KAPITEL FÜNFUNDZWANZIG

DAS ENDE EINER LIEBE
    Als ich vierzehn war, galt es als «abgemacht», dass ich Arzt würde. Meine Eltern waren Ärzte, meine Brüder studierten Medizin. Meine Eltern hatten mein frühes Interesse an den Naturwissenschaften mit Toleranz, sogar mit Zufriedenheit aufgenommen, doch jetzt schienen sie zu der Auffassung gelangt zu sein, die Zeit der Spielereien sei vorbei. Ein Vorfall hat sich mir in diesem Zusammenhang besonders lebhaft eingeprägt. Es war 1947, zwei Sommer nach dem Krieg, und ich befand mich mit meinen Eltern auf einer Autoreise in unserem neuen Humber durch Südfrankreich. Ich saß auf dem Rücksitz, sprach über Thallium und leierte herunter, was ich wusste: wie es in den sechziger Jahren zusammen mit Indium durch die kräftigen grünen Linien in seinem Spektrum entdeckt worden sei; wie einige seiner Salze Lösungen bildeten, die fast fünfmal so dicht waren wie Wasser; warum Thallium eigentlich das Schnabeltier unter den Elementen sei, mit paradoxen Eigenschaften, die Zweifel hinsichtlich seiner Einordnung im Periodensystem ausgelöst hatten - weich, schwer und schmelzbar wie Blei, chemisch dem Gallium und Indium verwandt, jedoch mit dunklen Oxiden wie denen des Mangans und Eisens und farblosen Sulfaten wie denen von Natrium und Kalium. Thalliumsalze seien wie Silbersalze lichtempfindlich - es könnte also auch eine fotografische Technik auf Thalliumbasis geben! Das Thallium(I)-Ion habe große Ähnlichkeit mit dem Kaliumion - Ähnlichkeiten, die in der Wissenschaft und Technik hochinteressant seien, aber für den Organismus absolut tödlich wären, denn biologisch sei Thallium fast ununterscheidbar vom Kalium und schlüpfe daher im Körper in alle Rollen und Laufbahnen des Kaliums, was zu schwersten organischen Störungen führe. Während ich so dahinplapperte, fröhlich, narzisstisch, blind, bemerkte ich nicht, dass meine Eltern auf dem Vordersitz sehr schweigsam geworden waren und ihr Gesichtsausdruck Langeweile, Ungeduld und Missbilligung verriet. Nach zwanzig Minuten konnten sie es schließlich nicht mehr ertragen, und mein Vater rief aus: «Schluss jetzt mit dem Thallium!»

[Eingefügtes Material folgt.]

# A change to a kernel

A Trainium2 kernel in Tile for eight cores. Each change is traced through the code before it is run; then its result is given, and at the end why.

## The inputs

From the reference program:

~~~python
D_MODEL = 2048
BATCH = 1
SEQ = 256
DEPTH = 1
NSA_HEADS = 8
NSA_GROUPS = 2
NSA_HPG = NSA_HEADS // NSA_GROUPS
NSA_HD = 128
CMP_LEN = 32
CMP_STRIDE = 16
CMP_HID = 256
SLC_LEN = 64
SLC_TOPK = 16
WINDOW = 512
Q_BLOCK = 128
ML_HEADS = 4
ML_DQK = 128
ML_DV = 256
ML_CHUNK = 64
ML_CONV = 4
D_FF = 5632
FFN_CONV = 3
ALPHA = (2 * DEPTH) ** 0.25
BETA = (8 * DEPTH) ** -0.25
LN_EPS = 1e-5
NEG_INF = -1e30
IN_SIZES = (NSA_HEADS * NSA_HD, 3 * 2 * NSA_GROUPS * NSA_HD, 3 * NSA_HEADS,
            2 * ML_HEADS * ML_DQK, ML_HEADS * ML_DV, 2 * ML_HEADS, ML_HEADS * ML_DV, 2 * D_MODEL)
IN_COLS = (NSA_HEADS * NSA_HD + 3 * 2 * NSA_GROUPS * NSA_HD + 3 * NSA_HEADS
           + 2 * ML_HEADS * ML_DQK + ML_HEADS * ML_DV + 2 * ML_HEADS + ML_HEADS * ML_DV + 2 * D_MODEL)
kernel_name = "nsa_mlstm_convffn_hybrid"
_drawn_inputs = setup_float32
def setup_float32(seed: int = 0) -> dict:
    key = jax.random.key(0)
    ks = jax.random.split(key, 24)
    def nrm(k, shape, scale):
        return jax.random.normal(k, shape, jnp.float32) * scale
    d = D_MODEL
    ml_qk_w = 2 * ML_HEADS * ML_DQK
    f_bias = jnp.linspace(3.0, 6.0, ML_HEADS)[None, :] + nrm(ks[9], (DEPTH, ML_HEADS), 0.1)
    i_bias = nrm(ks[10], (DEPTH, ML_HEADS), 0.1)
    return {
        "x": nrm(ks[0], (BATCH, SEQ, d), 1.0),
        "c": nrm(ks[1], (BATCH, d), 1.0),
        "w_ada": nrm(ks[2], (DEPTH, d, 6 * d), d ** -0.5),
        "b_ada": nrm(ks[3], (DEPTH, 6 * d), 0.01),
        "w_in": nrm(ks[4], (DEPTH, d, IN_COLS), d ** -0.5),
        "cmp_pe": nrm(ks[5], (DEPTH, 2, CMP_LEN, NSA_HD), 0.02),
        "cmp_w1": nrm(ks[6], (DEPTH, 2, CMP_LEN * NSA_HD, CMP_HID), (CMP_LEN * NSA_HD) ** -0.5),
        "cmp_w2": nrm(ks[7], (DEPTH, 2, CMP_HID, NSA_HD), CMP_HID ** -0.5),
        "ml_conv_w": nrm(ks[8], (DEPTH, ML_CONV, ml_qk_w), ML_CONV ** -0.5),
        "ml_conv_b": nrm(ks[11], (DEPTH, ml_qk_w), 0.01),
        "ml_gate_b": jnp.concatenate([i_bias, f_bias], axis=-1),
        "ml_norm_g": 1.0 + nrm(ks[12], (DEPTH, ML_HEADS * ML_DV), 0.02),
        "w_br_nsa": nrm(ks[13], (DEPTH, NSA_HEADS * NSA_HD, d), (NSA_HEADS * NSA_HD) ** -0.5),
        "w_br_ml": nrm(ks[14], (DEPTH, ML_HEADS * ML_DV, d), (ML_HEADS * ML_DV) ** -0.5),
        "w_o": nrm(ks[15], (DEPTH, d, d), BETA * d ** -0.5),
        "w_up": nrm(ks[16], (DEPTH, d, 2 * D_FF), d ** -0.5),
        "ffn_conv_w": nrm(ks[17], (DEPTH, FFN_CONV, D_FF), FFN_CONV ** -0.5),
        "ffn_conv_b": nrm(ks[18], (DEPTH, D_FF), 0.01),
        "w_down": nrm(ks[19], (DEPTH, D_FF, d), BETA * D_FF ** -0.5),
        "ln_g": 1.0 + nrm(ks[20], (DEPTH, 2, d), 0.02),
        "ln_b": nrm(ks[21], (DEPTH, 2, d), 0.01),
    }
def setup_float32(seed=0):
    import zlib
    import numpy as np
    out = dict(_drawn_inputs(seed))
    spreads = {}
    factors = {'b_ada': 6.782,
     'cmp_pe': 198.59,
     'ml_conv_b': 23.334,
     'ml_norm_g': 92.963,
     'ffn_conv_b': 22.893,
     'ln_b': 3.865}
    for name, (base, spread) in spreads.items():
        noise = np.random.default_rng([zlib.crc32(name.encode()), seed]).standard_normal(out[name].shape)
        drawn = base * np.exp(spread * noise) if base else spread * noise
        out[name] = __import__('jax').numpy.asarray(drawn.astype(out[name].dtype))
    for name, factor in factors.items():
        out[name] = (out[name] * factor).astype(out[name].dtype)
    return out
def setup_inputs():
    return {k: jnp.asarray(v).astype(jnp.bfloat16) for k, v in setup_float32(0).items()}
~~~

    Doch es kam nicht plötzlich - ich stellte nicht eines Morgens fest, dass die Chemie für mich gestorben war. Es war ein allmählicher Prozess, es schlich sich langsam ein, Stück für Stück, zunächst, glaube ich, ohne dass ich es überhaupt bemerkte. Irgendwann in meinem fünfzehnten Lebensjahr wachte ich morgens nicht mehr mit dieser freudigen Erregung auf - «Heute besorge ich mir die Clericische Lösung! Heute lese ich über Humphry Davy und elektrische Fische! Heute werde ich vielleicht endlich den Diamagnetismus verstehen!» Offenbar wurden mir nicht mehr diese plötzlichen Erleuchtungen, diese erregenden Erkenntnisse zuteil, die Flaubert (den ich jetzt las) als Erektionen des Geistes bezeichnete. Erektionen des Körpers, gewiss, die waren jetzt ein neuer, exotischer Teil meines Lebens - aber diese plötzlichen rauschhaften Zustände des Geistes, diese inneren Landschaften, die sich unverhofft in strahlendem Glanz auftaten, die hatten mich offenbar verlassen. Oder hatte tatsächlich ich sie verlassen? Denn ich ging nicht mehr in mein kleines Labor. Das wurde mir aber erst klar, als ich dort eines Tages überall eine dünne Staubschicht vorfand. Seit Monaten war ich nicht mehr bei Onkel Dave oder Onkel Abe gewesen, und mein Taschenspektroskop trug ich auch nicht mehr bei mir.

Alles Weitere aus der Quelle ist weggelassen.